Barclays reduced its fixed-rate home loan costs for new deals on Tuesday, and HSBC's rate cuts will take effect on Wednesday. Brokers anticipate more mortgage companies to join in with similar reductions.

Despite these rate cuts, borrowers still face relatively high costs, with many expected to pay significantly more when their current cheaper deals expire. Average mortgage rates have been rising due to a lack of fresh competition among lenders during the election campaign. According to Moneyfacts, the average rate for a two-year fixed deal is 5.96%, while a five-year fixed deal averages 5.53%.

“These moves [by HSBC and others] suggest that the recent edging up in rates is now unwinding and most cuts are being made in small steps,” said David Hollingworth from broker L&C.

Fixed mortgage rates remain unchanged until the deal expires, usually after two or five years, after which borrowers must choose a new rate or risk being placed on a variable rate, which can be very expensive. Approximately 1.6 million existing borrowers have relatively cheap fixed-rate deals expiring this year.

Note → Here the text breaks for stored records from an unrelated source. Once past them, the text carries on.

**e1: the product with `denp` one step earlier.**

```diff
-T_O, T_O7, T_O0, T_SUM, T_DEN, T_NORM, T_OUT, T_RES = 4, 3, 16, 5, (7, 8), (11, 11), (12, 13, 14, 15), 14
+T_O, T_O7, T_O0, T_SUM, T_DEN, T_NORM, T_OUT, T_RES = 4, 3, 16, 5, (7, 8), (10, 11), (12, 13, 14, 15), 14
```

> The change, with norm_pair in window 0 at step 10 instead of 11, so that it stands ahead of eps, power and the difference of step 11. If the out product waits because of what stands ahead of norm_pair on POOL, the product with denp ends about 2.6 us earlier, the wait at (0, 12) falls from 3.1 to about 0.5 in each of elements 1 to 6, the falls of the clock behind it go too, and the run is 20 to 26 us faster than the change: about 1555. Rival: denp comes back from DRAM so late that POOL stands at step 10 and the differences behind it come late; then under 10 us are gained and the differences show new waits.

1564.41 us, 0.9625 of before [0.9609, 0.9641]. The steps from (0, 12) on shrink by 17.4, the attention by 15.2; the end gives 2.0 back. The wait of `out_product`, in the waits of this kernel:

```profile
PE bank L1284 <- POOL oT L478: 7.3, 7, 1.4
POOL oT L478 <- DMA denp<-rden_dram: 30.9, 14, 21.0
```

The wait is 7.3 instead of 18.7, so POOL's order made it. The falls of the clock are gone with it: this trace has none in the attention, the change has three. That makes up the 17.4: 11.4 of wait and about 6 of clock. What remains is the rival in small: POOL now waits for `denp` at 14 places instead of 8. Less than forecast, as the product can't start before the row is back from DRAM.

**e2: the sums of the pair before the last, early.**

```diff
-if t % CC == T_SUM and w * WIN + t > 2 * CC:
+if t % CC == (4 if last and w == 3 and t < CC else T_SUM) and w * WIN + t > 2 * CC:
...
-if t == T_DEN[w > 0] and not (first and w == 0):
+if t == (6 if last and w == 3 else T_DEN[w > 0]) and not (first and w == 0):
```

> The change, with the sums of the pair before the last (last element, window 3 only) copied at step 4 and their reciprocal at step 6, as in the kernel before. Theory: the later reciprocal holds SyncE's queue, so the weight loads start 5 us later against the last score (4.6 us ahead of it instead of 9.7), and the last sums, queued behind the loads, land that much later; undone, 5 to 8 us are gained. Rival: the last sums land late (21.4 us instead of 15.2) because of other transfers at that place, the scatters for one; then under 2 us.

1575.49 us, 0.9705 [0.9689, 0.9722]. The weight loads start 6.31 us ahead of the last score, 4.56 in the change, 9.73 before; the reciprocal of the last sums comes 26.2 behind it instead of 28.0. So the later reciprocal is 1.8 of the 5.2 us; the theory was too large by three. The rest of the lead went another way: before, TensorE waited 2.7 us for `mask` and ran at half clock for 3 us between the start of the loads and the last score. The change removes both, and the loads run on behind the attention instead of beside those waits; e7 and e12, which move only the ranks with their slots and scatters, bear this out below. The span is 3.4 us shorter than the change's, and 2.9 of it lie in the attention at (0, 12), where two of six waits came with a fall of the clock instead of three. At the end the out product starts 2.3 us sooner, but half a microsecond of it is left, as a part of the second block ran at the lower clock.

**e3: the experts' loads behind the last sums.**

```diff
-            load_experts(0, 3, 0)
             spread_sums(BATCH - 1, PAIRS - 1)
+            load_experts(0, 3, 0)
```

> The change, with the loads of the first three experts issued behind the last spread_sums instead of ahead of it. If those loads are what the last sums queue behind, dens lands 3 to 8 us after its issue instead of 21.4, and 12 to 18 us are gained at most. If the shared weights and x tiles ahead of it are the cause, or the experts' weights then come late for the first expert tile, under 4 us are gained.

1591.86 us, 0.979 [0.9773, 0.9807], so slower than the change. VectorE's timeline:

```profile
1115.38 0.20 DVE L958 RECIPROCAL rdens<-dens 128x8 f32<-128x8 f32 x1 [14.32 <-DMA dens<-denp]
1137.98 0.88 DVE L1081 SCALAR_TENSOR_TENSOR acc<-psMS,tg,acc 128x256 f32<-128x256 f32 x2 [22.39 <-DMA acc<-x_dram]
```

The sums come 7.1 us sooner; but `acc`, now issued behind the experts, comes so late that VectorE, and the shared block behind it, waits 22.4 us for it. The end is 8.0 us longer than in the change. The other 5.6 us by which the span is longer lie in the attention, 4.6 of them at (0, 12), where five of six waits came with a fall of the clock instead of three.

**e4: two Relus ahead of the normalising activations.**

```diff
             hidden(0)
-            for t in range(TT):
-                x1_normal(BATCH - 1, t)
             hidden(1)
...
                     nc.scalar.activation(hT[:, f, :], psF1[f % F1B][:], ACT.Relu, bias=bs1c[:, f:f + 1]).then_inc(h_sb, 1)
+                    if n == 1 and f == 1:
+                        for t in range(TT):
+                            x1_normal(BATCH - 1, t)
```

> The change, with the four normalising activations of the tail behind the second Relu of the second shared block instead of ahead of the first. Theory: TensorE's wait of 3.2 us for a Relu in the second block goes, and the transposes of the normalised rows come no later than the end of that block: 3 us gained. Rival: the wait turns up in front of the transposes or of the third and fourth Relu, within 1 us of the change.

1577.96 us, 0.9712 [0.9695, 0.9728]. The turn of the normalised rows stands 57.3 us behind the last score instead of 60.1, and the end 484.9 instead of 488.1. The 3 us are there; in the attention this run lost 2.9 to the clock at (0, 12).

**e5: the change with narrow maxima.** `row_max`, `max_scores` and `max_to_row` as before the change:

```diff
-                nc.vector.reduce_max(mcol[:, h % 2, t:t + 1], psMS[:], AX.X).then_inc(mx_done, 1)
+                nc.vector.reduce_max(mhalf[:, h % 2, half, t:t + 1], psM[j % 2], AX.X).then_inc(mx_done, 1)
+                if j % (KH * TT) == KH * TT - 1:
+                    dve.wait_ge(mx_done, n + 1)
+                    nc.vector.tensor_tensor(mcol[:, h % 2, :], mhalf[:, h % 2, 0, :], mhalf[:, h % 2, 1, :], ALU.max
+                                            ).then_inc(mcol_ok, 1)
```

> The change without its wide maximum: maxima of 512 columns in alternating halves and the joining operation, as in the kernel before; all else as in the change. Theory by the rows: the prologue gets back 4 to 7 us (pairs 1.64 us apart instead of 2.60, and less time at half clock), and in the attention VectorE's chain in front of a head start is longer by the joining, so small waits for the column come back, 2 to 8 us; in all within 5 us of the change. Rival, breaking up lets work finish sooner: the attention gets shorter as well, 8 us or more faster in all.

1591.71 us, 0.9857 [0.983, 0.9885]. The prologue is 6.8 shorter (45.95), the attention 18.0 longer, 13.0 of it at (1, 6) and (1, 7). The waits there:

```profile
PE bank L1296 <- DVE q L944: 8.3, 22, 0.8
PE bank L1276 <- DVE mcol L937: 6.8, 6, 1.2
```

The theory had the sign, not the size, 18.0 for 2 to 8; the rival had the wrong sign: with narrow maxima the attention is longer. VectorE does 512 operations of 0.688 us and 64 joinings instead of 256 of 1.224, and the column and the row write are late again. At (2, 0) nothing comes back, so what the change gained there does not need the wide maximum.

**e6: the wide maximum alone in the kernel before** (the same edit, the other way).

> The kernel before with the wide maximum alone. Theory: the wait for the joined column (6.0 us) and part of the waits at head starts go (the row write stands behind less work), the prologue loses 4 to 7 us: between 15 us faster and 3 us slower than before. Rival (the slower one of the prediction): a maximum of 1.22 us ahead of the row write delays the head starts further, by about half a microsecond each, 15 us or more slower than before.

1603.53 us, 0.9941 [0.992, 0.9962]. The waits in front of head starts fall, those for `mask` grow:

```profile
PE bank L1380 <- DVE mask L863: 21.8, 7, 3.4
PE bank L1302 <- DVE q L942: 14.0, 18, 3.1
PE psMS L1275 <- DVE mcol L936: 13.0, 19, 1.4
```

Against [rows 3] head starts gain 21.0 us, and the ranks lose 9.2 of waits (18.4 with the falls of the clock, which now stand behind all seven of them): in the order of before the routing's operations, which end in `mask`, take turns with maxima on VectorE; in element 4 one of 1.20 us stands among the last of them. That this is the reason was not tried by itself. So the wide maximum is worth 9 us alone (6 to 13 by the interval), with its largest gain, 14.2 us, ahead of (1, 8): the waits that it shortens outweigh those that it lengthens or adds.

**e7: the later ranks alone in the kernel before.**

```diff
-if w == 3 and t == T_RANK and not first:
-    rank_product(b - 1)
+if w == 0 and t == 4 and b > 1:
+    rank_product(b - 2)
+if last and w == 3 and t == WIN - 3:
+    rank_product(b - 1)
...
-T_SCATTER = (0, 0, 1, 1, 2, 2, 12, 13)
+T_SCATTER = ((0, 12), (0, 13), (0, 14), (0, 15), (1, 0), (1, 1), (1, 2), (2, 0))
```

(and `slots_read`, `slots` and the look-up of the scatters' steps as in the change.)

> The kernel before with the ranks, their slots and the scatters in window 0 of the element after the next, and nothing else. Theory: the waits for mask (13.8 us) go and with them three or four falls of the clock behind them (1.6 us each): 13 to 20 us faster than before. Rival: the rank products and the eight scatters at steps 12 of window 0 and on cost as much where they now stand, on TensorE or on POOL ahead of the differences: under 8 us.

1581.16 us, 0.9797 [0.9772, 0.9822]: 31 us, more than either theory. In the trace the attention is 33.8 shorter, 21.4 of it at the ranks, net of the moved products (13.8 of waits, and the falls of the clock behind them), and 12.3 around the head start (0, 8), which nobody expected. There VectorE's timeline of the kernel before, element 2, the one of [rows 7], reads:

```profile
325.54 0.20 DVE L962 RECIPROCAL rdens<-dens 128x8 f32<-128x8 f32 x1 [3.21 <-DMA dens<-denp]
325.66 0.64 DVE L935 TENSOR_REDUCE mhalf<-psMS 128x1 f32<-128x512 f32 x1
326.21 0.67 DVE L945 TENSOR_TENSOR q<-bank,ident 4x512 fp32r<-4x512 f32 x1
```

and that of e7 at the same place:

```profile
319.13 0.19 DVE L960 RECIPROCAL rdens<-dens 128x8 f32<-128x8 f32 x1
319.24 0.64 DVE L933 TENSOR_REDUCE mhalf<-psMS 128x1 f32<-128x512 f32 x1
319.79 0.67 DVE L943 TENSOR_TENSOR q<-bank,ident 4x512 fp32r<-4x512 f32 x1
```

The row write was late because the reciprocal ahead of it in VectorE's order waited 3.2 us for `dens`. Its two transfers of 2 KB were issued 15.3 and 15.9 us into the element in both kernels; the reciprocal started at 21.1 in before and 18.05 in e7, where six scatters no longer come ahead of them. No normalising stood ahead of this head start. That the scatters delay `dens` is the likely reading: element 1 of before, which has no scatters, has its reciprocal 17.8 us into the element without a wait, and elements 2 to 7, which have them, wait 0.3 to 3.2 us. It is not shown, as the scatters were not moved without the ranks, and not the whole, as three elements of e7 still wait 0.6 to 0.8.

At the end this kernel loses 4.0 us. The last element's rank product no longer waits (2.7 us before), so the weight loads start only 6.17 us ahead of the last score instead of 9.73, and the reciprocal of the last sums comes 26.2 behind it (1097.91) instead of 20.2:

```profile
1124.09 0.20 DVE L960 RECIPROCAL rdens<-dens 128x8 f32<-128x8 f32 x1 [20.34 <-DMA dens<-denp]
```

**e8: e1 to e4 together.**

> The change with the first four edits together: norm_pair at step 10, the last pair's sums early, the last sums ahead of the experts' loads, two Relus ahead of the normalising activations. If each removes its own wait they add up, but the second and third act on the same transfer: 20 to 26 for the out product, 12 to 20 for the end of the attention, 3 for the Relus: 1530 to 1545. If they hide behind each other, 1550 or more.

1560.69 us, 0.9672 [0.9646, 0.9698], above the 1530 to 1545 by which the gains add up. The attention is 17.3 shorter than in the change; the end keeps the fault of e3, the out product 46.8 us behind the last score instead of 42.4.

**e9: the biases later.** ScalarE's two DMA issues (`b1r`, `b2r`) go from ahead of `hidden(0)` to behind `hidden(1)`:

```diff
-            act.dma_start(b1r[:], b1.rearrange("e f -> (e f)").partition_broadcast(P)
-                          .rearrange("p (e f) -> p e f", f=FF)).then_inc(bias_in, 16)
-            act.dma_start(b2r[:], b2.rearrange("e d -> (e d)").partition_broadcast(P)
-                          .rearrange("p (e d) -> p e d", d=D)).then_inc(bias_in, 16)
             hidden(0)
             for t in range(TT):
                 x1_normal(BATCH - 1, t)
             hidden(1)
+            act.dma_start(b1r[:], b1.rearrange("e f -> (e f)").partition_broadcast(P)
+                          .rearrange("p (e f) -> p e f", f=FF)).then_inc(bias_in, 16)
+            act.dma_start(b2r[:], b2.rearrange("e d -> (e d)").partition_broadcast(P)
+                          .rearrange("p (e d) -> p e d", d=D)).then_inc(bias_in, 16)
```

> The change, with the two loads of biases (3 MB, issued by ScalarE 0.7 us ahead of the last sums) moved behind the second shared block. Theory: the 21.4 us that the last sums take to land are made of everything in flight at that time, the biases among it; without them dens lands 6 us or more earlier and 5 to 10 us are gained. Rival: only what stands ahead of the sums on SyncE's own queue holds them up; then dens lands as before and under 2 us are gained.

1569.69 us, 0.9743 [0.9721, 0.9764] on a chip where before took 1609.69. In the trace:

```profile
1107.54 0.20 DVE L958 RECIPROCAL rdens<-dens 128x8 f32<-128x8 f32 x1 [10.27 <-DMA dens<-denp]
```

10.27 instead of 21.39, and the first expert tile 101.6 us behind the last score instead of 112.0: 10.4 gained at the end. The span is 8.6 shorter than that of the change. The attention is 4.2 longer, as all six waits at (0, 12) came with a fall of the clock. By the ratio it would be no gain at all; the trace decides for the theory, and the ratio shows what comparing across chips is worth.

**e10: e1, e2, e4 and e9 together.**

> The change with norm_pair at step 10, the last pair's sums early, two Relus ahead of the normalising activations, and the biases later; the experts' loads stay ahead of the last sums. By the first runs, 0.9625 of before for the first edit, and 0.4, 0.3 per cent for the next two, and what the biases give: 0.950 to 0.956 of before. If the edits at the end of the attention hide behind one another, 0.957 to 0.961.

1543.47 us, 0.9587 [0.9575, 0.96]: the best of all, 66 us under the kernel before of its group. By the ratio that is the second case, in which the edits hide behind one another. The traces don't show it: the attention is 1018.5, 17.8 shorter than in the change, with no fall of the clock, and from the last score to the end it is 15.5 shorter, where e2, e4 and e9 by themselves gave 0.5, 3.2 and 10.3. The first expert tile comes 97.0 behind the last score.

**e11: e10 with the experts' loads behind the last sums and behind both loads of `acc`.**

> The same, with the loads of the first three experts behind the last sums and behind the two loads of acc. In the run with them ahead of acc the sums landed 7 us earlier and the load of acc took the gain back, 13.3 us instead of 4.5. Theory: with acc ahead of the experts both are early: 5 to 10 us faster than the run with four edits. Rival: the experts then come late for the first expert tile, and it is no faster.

Although spring typically sees increased activity in the housing market, this may have been subdued as potential buyers wait for more political certainty. Borrowers are also closely watching the Bank of England's Monetary Policy Committee (MPC), which will decide on interest rates at its next meeting on 1 August. The recent meeting suggested a potential majority in favor of a rate cut.

Optimism about a possible rate cut may have prompted the latest moves by major lenders, who are also competing for customers. Andrew Montlake from mortgage broker Coreco noted, “Lenders will be keen to kickstart a market lethargic from the election, hot weather, and football.” He added that a rate cut would help alleviate financial pressures on the economy and borrowers.

However, Montlake cautioned that the positive news about falling inflation might be temporary, potentially leading to more caution from the Bank of England. Michelle Lawson from Lawson Financial stated that borrowers were "beleaguered" but anticipated that more lenders would reduce rates in the coming days.

Separate figures released by UK Finance, which represents lenders, indicated a continued decline in the number of people paying only the interest on their home loans, despite the challenging conditions for borrowers. Photo by Danesman1, Wikimedia commons.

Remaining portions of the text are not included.